Top of The input

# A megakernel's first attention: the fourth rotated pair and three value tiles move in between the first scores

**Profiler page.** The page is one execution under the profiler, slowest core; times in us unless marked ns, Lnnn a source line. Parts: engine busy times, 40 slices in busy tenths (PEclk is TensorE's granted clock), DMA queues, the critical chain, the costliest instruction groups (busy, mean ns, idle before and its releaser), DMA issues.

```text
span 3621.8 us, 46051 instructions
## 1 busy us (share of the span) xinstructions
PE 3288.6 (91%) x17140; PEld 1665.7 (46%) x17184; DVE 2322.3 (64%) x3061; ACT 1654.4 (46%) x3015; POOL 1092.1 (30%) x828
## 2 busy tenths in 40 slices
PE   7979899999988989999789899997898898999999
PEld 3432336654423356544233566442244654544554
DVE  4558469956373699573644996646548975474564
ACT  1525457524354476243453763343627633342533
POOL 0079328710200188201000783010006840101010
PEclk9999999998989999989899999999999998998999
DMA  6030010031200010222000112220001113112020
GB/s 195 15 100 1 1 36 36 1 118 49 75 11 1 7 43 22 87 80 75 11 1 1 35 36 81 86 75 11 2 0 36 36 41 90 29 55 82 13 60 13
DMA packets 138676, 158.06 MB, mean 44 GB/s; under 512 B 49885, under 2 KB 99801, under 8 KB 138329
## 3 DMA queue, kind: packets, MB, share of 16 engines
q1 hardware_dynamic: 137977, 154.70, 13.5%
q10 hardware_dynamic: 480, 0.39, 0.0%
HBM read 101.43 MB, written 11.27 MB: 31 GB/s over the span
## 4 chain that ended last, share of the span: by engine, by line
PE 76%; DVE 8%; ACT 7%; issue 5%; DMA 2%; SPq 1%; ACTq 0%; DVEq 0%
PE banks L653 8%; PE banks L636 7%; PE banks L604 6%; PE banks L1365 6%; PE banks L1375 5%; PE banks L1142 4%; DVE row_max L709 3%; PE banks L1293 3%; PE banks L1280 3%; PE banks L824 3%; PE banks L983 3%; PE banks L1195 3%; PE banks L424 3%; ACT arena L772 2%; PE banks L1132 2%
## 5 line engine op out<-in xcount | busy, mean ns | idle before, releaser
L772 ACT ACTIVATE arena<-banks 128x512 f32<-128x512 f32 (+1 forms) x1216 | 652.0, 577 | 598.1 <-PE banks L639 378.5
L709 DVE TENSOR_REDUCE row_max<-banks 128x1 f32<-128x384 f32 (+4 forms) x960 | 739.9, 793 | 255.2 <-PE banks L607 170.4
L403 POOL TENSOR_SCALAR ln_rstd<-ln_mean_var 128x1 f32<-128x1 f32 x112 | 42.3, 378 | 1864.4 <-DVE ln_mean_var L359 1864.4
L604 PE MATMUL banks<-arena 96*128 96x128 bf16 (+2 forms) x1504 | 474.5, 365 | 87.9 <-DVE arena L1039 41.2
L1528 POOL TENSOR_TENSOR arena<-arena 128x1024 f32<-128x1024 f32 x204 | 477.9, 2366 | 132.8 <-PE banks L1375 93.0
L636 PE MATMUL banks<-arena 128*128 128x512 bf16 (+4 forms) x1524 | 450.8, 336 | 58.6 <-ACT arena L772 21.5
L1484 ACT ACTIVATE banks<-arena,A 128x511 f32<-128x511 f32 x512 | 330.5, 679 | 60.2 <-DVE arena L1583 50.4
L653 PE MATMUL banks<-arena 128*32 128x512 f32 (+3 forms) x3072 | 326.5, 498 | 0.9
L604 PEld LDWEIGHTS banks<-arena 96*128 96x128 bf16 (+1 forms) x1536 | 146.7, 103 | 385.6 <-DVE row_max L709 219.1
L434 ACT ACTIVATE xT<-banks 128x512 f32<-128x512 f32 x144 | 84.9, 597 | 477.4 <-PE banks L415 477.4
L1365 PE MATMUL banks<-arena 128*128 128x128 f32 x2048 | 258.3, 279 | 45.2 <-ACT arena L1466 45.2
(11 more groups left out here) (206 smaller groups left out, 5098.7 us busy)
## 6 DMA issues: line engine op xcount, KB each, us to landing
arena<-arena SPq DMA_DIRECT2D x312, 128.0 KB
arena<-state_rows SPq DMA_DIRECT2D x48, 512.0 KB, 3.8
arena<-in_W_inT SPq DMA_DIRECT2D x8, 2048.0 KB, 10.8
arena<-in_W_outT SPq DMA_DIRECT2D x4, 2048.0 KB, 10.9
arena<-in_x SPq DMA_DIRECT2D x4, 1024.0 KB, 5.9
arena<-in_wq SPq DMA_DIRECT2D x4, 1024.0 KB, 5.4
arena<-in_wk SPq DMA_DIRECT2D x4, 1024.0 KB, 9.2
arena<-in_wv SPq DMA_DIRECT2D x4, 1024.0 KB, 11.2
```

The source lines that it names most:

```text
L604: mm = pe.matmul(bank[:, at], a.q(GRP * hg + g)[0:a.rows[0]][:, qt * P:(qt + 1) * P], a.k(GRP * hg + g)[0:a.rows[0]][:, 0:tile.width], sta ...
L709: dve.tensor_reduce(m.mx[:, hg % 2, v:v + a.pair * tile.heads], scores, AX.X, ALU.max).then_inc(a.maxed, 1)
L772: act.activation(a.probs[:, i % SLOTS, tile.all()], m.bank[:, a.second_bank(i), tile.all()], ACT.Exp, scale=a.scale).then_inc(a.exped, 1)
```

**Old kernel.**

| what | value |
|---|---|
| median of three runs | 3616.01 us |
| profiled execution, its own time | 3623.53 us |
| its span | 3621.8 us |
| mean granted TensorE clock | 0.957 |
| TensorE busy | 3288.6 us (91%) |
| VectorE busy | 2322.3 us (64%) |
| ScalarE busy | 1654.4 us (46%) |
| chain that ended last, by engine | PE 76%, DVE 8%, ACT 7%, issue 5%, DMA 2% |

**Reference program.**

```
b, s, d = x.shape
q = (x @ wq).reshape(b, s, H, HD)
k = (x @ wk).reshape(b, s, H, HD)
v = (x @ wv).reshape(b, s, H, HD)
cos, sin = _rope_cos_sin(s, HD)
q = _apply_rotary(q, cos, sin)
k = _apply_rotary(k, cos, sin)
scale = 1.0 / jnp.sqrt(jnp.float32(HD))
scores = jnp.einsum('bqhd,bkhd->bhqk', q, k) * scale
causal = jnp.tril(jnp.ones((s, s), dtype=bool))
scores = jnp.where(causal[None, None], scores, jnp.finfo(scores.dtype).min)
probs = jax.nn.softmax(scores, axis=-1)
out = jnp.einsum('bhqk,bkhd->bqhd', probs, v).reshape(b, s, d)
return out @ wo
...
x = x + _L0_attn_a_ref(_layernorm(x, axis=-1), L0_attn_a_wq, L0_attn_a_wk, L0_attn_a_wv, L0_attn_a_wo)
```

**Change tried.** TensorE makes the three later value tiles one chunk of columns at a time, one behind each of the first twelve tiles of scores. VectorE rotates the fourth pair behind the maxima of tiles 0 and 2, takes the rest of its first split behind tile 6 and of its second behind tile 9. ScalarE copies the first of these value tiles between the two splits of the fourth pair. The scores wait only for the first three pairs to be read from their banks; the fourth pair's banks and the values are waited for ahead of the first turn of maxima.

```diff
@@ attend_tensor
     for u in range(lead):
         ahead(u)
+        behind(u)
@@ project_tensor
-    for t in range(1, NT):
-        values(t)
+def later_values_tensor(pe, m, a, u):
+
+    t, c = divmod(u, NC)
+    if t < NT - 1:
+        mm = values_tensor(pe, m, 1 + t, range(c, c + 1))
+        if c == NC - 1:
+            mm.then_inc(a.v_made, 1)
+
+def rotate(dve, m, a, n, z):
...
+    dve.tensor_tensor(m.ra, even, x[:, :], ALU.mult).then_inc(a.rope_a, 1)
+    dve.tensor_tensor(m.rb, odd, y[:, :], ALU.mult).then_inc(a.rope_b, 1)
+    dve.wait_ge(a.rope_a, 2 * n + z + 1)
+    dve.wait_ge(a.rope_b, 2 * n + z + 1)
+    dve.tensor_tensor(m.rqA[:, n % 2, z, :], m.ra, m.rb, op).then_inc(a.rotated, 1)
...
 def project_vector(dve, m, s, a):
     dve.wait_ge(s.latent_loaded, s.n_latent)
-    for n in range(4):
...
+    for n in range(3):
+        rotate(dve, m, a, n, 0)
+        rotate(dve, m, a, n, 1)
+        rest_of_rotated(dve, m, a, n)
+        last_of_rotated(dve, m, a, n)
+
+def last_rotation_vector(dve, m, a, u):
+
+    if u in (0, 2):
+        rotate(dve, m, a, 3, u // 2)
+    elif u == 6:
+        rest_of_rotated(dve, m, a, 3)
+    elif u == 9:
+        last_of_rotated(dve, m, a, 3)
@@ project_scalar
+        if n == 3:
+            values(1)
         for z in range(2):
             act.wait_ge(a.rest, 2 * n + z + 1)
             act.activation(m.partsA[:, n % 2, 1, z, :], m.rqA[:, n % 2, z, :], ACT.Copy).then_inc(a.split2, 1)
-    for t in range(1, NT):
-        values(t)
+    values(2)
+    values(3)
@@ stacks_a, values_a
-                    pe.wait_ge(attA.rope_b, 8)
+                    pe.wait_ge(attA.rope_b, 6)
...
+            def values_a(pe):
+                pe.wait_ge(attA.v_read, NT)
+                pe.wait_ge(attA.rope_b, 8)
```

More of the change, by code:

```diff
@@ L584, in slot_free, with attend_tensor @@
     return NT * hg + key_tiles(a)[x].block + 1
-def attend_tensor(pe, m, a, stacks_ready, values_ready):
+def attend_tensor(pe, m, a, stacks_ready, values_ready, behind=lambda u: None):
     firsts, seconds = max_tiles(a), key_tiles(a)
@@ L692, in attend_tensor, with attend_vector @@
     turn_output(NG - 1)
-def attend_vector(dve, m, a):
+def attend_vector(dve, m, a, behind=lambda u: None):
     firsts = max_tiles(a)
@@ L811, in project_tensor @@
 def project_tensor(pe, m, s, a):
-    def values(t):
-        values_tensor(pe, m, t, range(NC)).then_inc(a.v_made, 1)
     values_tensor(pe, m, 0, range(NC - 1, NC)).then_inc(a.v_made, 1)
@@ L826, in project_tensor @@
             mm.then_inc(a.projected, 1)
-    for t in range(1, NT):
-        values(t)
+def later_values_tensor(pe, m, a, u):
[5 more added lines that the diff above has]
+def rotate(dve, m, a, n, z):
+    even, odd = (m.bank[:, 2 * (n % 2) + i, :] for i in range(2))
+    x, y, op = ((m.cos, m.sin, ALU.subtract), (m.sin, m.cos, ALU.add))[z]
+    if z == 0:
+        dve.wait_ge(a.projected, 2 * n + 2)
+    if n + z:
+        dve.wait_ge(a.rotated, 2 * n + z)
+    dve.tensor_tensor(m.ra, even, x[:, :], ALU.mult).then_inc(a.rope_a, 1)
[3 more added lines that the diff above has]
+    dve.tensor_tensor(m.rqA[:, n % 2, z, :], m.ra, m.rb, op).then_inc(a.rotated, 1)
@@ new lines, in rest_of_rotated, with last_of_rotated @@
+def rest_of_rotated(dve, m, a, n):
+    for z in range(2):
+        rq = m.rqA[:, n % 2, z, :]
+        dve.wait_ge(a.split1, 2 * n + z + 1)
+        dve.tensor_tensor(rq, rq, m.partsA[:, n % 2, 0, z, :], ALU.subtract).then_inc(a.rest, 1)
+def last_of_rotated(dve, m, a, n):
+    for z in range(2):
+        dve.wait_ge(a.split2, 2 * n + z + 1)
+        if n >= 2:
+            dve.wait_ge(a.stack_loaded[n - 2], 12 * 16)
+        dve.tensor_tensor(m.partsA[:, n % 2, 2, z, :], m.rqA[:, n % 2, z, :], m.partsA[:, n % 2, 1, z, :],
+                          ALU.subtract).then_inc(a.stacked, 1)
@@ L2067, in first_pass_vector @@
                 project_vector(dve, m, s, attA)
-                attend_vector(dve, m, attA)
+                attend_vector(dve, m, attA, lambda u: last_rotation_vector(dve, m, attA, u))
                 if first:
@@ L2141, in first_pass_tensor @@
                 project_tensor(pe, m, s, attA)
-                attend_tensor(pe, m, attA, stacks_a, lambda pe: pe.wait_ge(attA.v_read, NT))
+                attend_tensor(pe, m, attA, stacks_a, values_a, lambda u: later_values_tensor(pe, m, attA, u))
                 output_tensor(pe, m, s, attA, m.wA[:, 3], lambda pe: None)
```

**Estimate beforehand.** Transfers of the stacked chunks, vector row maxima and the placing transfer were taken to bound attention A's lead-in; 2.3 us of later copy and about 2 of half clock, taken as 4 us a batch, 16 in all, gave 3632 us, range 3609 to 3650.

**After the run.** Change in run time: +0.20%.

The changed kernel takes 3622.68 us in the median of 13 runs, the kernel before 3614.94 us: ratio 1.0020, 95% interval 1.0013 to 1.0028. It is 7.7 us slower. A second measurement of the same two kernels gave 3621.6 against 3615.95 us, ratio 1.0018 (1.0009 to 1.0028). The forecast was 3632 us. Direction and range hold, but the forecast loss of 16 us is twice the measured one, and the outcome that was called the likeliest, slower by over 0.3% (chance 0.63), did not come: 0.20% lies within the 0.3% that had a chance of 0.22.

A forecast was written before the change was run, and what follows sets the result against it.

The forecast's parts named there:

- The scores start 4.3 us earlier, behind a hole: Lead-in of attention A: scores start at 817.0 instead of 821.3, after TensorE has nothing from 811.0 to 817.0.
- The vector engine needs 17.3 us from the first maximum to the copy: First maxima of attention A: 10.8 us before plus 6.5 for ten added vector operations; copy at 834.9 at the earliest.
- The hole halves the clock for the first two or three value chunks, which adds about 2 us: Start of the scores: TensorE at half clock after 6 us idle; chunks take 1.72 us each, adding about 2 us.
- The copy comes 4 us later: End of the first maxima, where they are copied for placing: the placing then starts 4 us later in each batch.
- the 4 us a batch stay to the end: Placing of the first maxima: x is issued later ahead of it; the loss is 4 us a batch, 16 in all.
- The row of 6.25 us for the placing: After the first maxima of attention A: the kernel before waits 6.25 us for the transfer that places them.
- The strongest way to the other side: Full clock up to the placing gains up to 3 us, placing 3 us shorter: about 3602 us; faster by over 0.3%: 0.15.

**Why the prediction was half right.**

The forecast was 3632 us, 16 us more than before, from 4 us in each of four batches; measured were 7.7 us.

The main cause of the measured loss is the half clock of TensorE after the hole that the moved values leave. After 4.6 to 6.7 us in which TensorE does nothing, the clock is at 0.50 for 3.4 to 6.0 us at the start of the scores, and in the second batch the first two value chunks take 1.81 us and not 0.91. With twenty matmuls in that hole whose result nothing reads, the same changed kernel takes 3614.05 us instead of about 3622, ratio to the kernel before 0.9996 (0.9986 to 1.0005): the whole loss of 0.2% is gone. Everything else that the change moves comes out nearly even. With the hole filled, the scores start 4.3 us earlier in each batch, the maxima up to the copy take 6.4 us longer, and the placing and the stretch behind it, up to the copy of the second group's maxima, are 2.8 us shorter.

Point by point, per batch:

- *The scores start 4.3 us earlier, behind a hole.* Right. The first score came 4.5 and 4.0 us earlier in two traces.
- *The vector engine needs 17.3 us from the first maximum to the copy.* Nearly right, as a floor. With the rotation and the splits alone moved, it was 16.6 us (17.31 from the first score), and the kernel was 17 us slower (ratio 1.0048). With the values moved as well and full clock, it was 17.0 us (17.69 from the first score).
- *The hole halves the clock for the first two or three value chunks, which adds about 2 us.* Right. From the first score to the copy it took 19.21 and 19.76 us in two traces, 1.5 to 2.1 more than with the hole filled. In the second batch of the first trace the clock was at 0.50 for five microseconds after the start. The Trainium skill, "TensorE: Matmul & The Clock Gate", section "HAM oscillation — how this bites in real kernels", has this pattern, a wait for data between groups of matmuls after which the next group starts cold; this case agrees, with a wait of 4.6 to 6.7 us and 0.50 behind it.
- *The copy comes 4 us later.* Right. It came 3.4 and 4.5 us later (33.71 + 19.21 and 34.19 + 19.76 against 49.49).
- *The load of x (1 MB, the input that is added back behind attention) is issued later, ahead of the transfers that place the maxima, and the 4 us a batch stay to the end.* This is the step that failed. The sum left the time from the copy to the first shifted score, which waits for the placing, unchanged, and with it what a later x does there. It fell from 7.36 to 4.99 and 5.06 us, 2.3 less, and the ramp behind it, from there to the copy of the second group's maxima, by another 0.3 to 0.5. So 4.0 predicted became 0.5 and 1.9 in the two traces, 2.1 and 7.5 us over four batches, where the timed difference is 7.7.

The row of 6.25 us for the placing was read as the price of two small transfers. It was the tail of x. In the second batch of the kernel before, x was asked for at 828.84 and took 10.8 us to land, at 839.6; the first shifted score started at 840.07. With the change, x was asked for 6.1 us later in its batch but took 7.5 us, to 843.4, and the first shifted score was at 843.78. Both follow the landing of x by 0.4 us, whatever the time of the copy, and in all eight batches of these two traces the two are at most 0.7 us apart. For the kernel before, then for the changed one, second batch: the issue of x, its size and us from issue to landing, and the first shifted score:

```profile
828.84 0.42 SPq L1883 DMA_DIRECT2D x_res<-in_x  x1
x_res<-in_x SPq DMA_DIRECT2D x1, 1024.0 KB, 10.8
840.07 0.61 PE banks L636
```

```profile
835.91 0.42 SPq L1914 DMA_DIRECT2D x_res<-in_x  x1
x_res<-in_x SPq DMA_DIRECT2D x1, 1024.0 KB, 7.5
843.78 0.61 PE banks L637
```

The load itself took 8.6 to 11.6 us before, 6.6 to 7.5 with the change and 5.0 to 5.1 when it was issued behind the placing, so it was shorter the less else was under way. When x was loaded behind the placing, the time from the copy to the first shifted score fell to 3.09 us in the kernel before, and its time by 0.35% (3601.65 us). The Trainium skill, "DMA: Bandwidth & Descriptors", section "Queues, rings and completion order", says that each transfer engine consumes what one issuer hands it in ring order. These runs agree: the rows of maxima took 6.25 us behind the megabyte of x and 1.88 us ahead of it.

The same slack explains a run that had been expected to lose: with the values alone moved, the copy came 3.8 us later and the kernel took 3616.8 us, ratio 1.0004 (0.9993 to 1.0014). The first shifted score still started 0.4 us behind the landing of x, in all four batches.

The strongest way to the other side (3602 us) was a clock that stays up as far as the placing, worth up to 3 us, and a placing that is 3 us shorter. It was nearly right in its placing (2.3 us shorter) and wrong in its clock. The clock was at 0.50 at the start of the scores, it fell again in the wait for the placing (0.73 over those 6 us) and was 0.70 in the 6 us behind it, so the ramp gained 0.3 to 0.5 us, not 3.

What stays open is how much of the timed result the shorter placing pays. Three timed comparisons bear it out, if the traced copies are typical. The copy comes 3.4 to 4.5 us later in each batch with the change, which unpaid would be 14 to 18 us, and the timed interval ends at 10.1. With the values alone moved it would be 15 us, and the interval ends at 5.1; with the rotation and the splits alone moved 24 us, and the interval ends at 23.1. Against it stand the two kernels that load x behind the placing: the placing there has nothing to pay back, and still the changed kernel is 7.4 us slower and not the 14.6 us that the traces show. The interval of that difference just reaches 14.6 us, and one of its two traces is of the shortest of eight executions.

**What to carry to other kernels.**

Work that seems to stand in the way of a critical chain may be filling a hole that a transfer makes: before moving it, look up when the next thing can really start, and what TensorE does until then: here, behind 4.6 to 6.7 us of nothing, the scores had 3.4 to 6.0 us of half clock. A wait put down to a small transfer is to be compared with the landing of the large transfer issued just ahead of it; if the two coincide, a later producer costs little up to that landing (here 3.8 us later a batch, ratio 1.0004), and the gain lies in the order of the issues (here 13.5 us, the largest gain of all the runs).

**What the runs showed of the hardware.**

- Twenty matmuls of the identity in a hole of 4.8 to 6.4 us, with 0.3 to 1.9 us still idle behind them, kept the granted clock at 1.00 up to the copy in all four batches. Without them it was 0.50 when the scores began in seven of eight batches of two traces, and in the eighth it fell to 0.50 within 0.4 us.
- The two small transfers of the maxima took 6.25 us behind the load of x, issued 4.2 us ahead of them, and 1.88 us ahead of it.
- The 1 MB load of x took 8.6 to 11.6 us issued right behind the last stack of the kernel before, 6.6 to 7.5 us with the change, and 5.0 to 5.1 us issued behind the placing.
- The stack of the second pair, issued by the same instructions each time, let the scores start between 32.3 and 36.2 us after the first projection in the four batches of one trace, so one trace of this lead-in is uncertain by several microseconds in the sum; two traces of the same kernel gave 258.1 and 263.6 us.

Bottom of The input

What the exercise asks: If the word "ended" appears in a line above, copy that line.

Written response:
## 4 chain that ended last, share of the span: by engine, by line
| chain that ended last, by engine | PE 76%, DVE 8%, ACT 7%, issue 5%, DMA 2% |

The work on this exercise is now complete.